Task brief
Scan the entries below. List each line with "reader".

*** Source data

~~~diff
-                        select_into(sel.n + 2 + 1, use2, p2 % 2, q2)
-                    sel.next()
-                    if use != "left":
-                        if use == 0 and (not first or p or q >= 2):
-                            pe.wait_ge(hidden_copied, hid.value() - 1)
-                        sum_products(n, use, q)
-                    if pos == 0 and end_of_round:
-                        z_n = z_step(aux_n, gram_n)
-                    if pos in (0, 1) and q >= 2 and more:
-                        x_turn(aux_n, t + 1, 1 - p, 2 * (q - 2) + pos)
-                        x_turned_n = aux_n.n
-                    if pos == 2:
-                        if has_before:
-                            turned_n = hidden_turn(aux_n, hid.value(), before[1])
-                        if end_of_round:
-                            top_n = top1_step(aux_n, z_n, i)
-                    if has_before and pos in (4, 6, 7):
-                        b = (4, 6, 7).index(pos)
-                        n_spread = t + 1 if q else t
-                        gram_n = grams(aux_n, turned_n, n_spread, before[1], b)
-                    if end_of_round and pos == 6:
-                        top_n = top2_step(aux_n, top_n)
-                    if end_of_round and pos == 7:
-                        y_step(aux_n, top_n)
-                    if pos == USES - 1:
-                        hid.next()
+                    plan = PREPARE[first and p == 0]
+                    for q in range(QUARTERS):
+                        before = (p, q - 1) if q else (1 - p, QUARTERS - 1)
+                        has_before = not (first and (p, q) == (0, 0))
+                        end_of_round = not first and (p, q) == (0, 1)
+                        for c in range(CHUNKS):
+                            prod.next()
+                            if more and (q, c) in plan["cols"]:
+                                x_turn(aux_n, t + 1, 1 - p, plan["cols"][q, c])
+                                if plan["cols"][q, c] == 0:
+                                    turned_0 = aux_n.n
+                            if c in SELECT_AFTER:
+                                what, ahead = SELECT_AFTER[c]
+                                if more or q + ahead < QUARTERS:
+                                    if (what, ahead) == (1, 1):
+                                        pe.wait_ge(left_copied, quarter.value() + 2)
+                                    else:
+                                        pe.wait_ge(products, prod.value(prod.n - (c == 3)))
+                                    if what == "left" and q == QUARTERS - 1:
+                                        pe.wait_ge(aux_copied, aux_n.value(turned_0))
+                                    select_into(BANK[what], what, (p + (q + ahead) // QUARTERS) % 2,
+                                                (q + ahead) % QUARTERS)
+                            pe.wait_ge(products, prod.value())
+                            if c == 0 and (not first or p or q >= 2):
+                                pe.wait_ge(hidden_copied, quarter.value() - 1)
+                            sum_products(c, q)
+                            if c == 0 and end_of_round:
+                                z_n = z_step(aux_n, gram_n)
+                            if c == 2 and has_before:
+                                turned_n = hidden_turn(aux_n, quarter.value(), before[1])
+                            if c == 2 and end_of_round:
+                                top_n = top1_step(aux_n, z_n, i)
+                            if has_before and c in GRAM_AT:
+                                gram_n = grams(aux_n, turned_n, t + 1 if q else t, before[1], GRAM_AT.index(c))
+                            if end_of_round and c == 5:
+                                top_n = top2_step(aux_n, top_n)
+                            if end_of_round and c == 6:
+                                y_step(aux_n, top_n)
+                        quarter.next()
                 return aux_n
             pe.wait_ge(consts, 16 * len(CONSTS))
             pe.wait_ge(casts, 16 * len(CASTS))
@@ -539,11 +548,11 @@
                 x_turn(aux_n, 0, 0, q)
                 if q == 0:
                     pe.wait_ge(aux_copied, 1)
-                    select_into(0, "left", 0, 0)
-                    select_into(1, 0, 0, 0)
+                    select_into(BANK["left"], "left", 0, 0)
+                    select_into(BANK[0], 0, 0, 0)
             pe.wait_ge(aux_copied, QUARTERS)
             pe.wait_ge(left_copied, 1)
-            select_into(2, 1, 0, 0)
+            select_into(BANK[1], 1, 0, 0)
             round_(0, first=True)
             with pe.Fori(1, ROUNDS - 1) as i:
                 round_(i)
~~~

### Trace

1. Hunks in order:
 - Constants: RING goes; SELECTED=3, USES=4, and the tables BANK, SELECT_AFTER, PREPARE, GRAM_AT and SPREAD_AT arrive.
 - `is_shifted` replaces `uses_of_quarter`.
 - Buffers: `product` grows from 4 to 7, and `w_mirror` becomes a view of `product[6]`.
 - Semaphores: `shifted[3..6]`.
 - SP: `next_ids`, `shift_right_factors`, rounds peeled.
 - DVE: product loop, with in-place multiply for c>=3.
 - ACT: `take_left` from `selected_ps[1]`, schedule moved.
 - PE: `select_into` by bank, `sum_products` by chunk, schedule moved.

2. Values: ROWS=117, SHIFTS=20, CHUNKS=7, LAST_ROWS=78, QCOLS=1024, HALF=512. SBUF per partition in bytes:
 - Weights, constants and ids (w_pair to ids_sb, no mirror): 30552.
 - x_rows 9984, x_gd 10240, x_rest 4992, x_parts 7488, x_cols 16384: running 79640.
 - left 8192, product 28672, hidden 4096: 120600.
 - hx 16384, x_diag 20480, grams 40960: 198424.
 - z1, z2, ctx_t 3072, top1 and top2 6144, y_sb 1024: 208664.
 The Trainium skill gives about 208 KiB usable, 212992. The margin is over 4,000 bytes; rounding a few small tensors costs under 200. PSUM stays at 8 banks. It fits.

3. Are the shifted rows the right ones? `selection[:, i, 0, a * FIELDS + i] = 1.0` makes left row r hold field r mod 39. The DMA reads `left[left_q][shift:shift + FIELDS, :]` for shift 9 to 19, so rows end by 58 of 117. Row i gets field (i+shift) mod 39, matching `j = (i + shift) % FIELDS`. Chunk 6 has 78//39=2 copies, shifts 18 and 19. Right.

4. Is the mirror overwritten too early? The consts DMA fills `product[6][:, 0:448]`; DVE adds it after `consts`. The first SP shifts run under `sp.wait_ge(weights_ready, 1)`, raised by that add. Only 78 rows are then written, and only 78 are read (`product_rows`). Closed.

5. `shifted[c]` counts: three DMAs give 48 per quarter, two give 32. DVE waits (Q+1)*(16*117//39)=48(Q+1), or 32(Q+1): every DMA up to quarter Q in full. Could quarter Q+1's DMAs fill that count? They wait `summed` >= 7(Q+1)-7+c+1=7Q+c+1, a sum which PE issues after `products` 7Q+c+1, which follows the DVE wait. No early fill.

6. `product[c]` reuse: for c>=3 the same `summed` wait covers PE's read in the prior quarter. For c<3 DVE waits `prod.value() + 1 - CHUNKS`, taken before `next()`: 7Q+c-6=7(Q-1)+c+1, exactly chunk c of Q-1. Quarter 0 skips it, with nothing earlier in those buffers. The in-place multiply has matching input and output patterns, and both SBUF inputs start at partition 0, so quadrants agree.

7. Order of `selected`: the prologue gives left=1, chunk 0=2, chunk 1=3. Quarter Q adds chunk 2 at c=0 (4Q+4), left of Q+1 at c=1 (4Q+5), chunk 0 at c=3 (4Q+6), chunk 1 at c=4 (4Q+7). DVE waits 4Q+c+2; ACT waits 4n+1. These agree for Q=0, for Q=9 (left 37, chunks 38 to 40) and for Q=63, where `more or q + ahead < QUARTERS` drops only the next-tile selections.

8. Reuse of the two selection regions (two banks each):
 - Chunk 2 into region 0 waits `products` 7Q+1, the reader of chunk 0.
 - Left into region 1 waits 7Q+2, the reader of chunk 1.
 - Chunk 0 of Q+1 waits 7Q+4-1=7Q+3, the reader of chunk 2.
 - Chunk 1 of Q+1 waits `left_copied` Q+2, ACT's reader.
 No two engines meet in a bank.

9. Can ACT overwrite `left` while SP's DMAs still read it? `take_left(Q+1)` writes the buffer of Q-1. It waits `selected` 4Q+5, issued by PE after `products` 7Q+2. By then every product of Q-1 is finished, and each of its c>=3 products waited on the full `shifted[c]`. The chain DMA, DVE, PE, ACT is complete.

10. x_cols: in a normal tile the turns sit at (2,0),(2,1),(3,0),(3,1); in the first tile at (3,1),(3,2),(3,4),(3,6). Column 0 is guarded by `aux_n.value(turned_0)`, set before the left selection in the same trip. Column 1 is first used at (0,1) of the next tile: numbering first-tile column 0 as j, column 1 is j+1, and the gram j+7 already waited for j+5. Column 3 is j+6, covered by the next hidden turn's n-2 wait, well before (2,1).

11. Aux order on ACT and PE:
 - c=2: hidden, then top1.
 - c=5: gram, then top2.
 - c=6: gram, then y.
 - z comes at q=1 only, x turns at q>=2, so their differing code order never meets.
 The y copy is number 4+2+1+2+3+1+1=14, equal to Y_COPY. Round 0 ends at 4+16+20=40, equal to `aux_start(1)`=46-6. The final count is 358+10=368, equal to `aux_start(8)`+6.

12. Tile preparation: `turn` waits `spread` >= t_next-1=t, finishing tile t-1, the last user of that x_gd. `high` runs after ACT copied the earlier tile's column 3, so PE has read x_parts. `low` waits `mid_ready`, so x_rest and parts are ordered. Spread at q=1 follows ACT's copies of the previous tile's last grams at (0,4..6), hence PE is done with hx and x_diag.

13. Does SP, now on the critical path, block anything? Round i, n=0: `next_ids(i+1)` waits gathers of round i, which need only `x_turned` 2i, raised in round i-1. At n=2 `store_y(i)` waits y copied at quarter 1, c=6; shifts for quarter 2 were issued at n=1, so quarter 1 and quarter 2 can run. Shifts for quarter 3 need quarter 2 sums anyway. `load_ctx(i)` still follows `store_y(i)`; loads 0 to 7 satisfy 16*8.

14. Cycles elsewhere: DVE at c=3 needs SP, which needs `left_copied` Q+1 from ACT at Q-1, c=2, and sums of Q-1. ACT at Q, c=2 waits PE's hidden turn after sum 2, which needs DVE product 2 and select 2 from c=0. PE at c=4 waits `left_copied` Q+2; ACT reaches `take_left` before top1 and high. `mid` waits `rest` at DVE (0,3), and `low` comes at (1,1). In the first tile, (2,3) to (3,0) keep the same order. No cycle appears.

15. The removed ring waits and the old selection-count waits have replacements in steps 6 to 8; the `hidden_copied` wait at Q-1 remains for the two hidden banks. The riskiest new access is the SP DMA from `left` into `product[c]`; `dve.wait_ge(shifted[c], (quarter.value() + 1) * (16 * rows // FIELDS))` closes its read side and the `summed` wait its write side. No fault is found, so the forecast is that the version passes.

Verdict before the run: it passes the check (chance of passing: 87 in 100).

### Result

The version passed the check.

******

Answer for the task
 - Chunk 2 into region 0 waits `products` 7Q+1, the reader of chunk 0.
 - Left into region 1 waits 7Q+2, the reader of chunk 1.
 - Chunk 0 of Q+1 waits 7Q+4-1=7Q+3, the reader of chunk 2.
 - Chunk 1 of Q+1 waits `left_copied` Q+2, ACT's reader.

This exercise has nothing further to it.